Daniel Keep wrote:
> Rainer Deyke wrote:
>> This is, in my opinion, a significant design error in the language.  The
>> difference between '!(a < b)' and 'a !< b' is not obvious.  There is
>> nothing about the operator '<' that suggests that it should set a global
>> exception state, and there is nothing about '!<' that suggests that it
>> should /not/ set a global exception state.  (Is global state for error
>> reporting ever a good idea in a high-level language?)  It also adds
>> awkward expressions to the language, not just in the form '!(a < b)',
>> but in the form '!(a !< b)'.
> 
> I believe this is, or is the result of, an aspect of IEEE floating point.

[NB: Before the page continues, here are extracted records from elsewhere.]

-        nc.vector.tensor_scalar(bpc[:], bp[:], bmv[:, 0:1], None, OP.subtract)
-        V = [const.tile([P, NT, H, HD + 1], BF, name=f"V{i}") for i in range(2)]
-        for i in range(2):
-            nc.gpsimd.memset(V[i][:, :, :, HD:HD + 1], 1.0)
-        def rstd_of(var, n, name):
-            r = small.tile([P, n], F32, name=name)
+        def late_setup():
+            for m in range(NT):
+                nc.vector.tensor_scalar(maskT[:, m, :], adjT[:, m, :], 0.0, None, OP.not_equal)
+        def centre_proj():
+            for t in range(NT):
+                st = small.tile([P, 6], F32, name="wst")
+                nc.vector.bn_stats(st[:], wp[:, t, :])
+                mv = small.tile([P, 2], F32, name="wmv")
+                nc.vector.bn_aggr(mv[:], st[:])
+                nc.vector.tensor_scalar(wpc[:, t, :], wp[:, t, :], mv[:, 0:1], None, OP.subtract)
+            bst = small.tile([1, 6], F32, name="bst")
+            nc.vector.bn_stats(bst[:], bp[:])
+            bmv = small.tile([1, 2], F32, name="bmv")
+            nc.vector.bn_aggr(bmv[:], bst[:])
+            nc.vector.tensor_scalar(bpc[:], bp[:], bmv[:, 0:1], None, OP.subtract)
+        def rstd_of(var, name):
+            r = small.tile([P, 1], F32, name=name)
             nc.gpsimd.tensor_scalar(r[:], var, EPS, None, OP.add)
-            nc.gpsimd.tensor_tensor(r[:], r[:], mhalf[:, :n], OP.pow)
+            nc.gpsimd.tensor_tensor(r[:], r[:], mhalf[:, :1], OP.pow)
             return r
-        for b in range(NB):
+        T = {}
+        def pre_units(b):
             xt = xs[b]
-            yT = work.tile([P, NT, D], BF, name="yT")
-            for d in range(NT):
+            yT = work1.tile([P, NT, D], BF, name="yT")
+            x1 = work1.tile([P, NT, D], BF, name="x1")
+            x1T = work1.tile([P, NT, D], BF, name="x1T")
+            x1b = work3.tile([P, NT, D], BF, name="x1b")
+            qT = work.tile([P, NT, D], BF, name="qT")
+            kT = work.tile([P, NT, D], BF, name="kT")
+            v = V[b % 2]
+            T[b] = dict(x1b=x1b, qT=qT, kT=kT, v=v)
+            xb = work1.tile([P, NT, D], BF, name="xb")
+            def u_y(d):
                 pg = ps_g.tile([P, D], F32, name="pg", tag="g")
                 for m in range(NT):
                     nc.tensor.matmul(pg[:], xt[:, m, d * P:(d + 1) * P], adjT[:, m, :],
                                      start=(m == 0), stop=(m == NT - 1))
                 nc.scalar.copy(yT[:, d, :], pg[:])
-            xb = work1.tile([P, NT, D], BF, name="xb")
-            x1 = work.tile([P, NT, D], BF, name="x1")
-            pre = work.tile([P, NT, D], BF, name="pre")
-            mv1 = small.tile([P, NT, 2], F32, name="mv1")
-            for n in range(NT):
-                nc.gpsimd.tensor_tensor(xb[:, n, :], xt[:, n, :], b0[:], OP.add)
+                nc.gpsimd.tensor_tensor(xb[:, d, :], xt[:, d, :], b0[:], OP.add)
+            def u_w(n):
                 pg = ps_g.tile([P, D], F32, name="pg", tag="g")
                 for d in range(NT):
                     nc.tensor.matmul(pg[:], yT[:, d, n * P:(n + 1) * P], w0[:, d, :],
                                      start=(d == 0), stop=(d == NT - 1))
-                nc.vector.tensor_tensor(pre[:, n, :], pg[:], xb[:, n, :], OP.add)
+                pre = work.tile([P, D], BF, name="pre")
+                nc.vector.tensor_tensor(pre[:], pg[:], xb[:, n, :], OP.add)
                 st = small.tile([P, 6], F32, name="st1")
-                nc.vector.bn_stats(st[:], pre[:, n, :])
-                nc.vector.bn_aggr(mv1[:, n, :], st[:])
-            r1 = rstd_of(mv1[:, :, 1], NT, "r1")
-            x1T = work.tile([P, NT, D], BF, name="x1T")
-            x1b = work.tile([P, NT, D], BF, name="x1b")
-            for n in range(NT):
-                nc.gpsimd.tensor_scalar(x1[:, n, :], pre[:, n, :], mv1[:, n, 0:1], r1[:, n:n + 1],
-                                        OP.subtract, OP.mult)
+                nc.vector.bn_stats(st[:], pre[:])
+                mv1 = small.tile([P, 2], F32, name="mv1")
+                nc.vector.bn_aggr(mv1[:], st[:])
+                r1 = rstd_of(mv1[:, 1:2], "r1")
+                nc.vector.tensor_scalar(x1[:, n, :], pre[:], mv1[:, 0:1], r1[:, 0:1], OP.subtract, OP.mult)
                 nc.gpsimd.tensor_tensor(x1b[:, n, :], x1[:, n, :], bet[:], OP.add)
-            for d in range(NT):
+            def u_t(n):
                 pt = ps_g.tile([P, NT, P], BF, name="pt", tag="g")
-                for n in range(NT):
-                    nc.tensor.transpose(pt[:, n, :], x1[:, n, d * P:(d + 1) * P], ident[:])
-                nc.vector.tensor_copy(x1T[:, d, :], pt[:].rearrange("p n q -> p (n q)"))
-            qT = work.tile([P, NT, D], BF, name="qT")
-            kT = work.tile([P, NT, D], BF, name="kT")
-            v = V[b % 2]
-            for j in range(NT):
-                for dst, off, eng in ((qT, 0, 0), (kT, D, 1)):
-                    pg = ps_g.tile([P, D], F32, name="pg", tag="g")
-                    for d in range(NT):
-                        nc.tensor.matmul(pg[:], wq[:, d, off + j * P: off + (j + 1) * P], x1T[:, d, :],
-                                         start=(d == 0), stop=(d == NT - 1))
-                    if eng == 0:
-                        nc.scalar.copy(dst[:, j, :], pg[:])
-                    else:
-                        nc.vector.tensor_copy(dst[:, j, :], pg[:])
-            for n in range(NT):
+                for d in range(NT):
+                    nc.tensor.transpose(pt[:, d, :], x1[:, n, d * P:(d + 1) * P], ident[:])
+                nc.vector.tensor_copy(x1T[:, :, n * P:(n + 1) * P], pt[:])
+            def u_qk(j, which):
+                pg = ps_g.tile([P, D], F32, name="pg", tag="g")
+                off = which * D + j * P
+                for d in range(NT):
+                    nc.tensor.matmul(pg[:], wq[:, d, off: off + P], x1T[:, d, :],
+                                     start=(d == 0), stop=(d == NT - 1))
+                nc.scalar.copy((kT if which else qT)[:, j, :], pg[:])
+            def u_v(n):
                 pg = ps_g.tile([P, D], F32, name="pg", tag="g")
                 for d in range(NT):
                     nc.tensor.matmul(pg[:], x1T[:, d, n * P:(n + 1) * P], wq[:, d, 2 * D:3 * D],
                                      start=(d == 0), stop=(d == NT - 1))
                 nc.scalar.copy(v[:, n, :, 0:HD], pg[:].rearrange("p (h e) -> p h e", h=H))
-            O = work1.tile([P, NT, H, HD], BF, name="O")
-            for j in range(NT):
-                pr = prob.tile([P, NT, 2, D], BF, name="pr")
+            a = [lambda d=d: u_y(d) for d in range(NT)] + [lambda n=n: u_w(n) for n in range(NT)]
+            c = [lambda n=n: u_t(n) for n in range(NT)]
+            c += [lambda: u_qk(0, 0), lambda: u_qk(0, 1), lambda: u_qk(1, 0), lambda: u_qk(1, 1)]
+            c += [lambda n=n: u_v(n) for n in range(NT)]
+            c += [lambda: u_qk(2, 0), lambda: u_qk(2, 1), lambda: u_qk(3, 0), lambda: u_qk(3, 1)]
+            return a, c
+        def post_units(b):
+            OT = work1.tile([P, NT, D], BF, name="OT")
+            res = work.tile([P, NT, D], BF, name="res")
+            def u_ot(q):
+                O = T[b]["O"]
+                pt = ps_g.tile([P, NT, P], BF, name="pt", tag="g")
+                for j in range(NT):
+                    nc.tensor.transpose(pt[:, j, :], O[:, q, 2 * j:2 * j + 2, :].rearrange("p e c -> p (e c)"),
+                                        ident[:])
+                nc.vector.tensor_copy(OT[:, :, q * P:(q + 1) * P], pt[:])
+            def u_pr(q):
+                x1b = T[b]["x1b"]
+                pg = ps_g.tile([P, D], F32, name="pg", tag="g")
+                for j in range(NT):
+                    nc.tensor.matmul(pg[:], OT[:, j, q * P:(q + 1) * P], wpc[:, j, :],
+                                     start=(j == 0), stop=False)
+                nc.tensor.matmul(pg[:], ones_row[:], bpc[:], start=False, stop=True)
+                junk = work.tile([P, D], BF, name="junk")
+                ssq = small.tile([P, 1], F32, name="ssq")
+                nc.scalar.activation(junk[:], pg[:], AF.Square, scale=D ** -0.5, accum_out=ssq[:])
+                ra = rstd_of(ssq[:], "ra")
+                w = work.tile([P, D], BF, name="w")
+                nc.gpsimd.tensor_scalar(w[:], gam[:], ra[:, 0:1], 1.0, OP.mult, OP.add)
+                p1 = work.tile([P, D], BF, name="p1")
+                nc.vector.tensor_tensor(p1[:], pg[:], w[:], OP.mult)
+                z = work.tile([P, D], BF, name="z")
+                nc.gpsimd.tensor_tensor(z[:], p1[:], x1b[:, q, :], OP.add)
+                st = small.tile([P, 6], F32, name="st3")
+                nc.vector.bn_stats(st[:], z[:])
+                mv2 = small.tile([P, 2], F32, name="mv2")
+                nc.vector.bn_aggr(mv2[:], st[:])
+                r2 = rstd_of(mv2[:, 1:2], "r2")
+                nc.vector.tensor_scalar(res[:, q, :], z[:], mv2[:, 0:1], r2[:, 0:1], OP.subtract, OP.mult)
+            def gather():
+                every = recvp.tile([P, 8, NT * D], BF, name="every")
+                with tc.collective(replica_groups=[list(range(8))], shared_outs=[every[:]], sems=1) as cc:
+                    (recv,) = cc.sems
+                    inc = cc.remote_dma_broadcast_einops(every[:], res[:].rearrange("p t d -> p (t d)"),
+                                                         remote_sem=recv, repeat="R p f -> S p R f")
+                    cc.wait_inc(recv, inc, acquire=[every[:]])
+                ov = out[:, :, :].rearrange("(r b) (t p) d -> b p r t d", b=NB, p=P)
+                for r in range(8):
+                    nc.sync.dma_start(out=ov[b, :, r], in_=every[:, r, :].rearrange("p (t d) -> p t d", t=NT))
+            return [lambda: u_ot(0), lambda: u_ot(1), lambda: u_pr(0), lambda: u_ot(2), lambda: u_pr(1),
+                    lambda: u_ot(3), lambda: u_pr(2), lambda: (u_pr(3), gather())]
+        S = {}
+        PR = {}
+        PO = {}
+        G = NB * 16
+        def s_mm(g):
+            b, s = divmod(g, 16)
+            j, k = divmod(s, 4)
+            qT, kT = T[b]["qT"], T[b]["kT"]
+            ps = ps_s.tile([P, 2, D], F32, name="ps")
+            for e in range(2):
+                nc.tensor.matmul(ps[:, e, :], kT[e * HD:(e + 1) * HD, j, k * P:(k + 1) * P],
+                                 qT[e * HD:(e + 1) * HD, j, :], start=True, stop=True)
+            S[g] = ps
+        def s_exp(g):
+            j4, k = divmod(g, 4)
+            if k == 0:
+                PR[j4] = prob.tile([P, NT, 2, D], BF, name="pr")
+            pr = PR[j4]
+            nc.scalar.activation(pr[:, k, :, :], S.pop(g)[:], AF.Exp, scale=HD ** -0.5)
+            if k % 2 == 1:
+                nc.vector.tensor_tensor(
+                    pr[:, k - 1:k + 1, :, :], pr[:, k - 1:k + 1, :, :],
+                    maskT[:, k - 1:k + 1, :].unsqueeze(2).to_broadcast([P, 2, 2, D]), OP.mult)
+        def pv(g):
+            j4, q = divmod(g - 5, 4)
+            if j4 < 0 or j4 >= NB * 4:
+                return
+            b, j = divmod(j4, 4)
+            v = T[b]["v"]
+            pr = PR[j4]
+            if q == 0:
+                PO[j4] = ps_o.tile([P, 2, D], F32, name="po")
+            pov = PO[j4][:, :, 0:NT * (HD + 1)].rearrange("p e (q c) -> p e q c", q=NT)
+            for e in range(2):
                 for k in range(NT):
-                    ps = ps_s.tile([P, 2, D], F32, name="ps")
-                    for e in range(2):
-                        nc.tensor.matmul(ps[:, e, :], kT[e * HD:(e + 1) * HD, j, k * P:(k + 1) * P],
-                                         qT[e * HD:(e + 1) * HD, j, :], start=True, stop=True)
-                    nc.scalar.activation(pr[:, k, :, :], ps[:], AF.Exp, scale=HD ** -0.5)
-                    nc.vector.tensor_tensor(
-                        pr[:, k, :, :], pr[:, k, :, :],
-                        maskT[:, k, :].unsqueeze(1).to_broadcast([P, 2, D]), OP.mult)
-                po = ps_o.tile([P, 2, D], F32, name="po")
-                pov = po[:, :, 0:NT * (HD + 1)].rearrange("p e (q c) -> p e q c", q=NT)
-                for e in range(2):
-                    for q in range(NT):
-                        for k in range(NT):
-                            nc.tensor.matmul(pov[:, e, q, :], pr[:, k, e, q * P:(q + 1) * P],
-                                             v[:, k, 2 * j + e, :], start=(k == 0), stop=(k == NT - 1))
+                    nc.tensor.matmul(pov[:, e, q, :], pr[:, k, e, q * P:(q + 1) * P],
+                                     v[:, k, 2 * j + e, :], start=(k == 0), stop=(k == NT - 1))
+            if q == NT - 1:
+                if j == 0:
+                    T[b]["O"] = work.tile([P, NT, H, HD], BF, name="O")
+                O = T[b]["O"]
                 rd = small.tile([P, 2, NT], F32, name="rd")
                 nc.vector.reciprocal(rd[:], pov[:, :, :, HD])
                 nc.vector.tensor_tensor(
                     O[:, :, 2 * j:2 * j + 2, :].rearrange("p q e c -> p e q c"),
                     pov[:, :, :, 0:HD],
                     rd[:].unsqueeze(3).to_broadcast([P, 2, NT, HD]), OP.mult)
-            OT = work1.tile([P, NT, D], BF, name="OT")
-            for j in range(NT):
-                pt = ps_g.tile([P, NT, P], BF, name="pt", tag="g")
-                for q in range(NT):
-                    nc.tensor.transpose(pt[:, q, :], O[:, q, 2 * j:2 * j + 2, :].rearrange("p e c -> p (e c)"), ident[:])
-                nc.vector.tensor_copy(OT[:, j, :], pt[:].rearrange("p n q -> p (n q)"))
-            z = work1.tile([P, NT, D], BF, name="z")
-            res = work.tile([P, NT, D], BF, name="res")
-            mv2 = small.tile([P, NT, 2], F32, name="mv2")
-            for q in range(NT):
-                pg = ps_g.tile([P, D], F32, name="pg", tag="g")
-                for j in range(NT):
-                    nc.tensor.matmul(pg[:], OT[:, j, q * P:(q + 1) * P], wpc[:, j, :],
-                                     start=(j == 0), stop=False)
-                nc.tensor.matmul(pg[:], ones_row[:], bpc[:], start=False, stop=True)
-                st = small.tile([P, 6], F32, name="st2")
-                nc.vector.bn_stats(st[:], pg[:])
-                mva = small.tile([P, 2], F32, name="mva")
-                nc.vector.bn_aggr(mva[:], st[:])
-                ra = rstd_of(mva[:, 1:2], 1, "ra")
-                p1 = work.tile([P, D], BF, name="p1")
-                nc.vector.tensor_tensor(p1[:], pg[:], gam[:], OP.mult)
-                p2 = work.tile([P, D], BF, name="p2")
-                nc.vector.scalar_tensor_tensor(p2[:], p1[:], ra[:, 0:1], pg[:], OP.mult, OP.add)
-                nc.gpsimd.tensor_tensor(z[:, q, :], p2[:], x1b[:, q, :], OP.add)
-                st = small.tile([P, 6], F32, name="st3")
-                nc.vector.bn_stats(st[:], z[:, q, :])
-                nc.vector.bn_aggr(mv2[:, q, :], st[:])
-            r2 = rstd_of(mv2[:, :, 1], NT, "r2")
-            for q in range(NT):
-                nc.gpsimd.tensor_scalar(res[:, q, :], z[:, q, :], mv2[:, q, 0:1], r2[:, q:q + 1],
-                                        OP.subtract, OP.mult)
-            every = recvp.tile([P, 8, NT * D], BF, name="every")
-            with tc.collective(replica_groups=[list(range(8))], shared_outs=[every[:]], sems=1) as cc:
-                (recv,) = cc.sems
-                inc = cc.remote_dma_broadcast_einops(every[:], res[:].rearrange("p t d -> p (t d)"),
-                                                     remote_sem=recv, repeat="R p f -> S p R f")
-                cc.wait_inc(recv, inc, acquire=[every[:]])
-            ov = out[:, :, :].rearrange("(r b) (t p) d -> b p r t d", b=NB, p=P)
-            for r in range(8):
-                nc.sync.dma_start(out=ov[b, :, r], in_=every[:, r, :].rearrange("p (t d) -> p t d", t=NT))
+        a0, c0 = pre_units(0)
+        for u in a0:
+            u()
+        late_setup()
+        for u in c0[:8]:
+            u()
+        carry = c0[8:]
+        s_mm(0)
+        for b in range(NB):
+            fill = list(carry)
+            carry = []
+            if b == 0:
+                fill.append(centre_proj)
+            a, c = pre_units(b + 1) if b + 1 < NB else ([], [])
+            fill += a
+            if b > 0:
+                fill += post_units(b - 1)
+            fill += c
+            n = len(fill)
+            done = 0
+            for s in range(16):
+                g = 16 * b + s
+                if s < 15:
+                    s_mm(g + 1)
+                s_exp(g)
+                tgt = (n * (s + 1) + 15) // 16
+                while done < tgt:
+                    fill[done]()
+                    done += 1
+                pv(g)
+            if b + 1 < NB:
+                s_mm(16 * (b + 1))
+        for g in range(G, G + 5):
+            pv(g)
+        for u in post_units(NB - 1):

I don't have a copy of the IEEE floating point standard, but I strongly
suspect it would have allowed syntax like:
  a < b // sets global state
  a !< b // sets global state
  less_than_no_state(a, b) // does not set global state
  !less_than_no_state(a, b) // does not set global state
Or:
  a < b // does not set global state
  a !< b // does not set global state
  less_than_set_state(a, b) // sets global state
  !less_than_set_state(a, b) // sets global state
Or:
  a < b // sets global state
  a !< b // sets global state
  a [<] b // does not set global state
  a [!<] b // does not set global state
Or any number of other syntax choices, all less confusing than the
syntax actually used.

This is assuming we need two sets of comparison operators, one of which
uses global state to report NaN operands and one which does not.  I'm
not convinced that this is the case.